En sevmediğimiz maçlar da böyle maçlar. Lig biter ama ne umut vardır, ne beklenti ve heyecan. Oynasan bir dert, oynamasan olmuyor. Futbolcular da bunun farkında; ne kadar isteseler de o konsantrasyonu veremiyorlar. Öyle bir anda da golü kalesinde gördü Trabzonspor.
Bodrumspor maçını alsa dahi Trabzonspor, diğer takımların maçlarına göre beşinci sıraya yerleşip Avrupa'ya gitme şansı pek de yoktu. Gitse bile Konfederasyon Kupası'na katılacağı için de çok da yoktu. Gitse, ortasında Avrupa Kupa maçlarına çıkma olasılığı vardı.
Belki de önümüzdeki sezonu en fazla lig bitiminden üç hafta sonra açmak zorunda kalacaktı. Bence Konfederasyon Kupası'na katılacağına, sezonun bitmesini beklemek, ona göre kadro kurup lige odaklanmak önemli.

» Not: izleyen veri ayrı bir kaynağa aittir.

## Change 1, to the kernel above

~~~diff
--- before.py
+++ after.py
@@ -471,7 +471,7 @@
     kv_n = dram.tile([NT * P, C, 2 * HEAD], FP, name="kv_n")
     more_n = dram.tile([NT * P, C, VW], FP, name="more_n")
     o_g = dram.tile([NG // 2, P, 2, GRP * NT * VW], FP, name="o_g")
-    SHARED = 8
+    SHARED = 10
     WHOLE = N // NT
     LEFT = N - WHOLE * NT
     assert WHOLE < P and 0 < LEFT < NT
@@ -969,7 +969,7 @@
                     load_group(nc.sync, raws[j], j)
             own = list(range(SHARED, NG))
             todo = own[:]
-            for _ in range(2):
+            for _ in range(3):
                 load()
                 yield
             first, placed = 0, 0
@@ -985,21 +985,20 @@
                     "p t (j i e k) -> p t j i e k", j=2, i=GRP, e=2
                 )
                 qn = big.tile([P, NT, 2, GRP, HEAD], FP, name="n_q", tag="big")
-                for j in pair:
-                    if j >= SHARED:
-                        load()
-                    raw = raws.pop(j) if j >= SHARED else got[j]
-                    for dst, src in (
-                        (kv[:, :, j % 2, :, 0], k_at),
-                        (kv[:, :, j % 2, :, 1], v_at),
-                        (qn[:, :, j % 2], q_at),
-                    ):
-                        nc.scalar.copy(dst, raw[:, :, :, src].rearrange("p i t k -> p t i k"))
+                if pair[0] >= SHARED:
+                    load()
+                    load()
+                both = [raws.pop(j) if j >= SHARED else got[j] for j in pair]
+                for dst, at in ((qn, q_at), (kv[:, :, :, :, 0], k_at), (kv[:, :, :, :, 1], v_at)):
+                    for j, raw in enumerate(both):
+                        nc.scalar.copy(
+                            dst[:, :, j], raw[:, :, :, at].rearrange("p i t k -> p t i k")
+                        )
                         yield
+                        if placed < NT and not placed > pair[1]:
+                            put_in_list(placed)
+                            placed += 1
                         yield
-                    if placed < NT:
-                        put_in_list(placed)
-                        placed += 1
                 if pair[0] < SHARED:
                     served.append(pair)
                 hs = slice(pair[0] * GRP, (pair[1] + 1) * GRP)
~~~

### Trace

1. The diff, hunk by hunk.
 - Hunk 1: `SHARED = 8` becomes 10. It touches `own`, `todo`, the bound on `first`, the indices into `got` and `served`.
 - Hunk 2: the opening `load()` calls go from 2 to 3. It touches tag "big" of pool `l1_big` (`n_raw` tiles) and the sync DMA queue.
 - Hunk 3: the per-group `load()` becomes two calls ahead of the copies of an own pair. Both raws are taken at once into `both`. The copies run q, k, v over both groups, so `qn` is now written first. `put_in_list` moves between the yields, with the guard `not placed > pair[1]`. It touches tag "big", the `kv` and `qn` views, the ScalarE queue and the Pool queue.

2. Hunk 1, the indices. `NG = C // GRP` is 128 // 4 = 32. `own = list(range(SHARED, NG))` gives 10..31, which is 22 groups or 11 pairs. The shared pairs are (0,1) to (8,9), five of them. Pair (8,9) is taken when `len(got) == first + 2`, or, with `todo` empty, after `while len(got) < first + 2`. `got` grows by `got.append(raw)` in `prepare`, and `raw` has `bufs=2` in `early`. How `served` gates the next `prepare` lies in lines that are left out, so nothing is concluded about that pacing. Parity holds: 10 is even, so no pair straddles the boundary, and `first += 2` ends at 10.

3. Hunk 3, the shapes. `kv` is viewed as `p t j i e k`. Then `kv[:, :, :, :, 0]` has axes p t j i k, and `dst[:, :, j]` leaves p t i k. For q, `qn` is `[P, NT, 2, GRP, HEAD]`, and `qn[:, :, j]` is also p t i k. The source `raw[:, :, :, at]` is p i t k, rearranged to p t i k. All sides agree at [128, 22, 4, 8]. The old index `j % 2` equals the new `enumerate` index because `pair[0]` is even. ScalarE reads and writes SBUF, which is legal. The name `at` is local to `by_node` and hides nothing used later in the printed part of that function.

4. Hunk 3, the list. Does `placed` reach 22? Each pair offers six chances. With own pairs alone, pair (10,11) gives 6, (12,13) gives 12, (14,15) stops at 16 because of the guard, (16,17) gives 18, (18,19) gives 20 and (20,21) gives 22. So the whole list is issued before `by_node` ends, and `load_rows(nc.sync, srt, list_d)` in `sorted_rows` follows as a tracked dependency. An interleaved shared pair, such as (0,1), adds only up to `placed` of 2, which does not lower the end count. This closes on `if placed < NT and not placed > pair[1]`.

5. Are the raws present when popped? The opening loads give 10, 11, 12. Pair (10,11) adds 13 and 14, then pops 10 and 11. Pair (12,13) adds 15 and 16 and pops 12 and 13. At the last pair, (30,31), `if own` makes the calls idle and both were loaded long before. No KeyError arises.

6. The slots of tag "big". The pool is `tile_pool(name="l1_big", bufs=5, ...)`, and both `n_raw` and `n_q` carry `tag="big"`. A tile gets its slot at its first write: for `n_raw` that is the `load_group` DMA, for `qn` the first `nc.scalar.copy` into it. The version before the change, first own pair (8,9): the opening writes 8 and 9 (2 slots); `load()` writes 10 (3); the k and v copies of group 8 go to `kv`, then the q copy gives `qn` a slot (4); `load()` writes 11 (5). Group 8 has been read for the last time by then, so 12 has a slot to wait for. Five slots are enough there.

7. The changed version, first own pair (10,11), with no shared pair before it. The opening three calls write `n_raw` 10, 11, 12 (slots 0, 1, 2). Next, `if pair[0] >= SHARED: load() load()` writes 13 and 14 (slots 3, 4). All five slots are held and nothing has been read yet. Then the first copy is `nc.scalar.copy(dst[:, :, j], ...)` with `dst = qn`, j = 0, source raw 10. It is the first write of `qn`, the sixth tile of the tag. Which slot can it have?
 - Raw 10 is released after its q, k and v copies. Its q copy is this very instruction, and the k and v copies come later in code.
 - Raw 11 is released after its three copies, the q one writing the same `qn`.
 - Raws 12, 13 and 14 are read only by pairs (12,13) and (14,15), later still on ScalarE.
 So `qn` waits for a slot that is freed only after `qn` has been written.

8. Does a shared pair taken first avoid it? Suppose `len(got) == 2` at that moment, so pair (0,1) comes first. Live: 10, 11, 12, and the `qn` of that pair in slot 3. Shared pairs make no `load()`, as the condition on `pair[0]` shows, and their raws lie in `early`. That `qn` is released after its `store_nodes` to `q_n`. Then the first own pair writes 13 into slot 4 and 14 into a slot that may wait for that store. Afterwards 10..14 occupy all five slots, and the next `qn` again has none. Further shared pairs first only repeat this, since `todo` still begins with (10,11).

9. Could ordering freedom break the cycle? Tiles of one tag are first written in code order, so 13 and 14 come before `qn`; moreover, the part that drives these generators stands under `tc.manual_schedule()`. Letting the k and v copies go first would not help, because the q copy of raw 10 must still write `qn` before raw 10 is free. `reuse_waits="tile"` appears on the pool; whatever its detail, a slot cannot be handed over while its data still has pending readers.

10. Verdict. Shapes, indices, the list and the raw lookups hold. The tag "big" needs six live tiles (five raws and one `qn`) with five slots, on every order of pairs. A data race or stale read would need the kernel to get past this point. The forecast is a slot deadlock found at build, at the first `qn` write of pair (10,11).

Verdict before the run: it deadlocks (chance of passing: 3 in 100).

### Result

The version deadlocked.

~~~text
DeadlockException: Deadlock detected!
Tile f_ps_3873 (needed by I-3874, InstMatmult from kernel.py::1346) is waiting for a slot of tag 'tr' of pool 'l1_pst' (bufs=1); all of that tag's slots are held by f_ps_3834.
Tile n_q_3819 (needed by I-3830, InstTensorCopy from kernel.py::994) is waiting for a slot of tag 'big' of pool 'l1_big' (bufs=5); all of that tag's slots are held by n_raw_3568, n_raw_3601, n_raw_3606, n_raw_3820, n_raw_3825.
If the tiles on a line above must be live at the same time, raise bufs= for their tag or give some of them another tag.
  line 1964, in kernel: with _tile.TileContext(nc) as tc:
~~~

Belli olmaz, Trabzonspor’un şampiyon olduğu sezon Avrupa Kupası'na gitmediği sezondu.
Bunları düşünen takım, ilk yarı dağınık ve kontrolsüzdü. Fatih Tekke bile o dalgındı. Hâlâ aklında Galatasaray'a kaybettiği kupa maçı vardı.
O yüzden ancak ikinci yarı ipleri eline aldı ve kanımca da önümüzdeki sezon kimleri takımda tutup tutmayacağına yönelik isimleri sahaya sürdü.
Salih’i defansta başlatması güzeldi. Çocuk ilk önceleri bocaladı ama sonra yerine alıştı. Bence daha da iyi olacak.
Gecenin güzel tarafı Jabol'un sahalara dönmesiydi.
Yalnız Zubkov’da aşırı bir özgüven patlaması sonucu oluşan bir disiplinsizlik oluşmuş.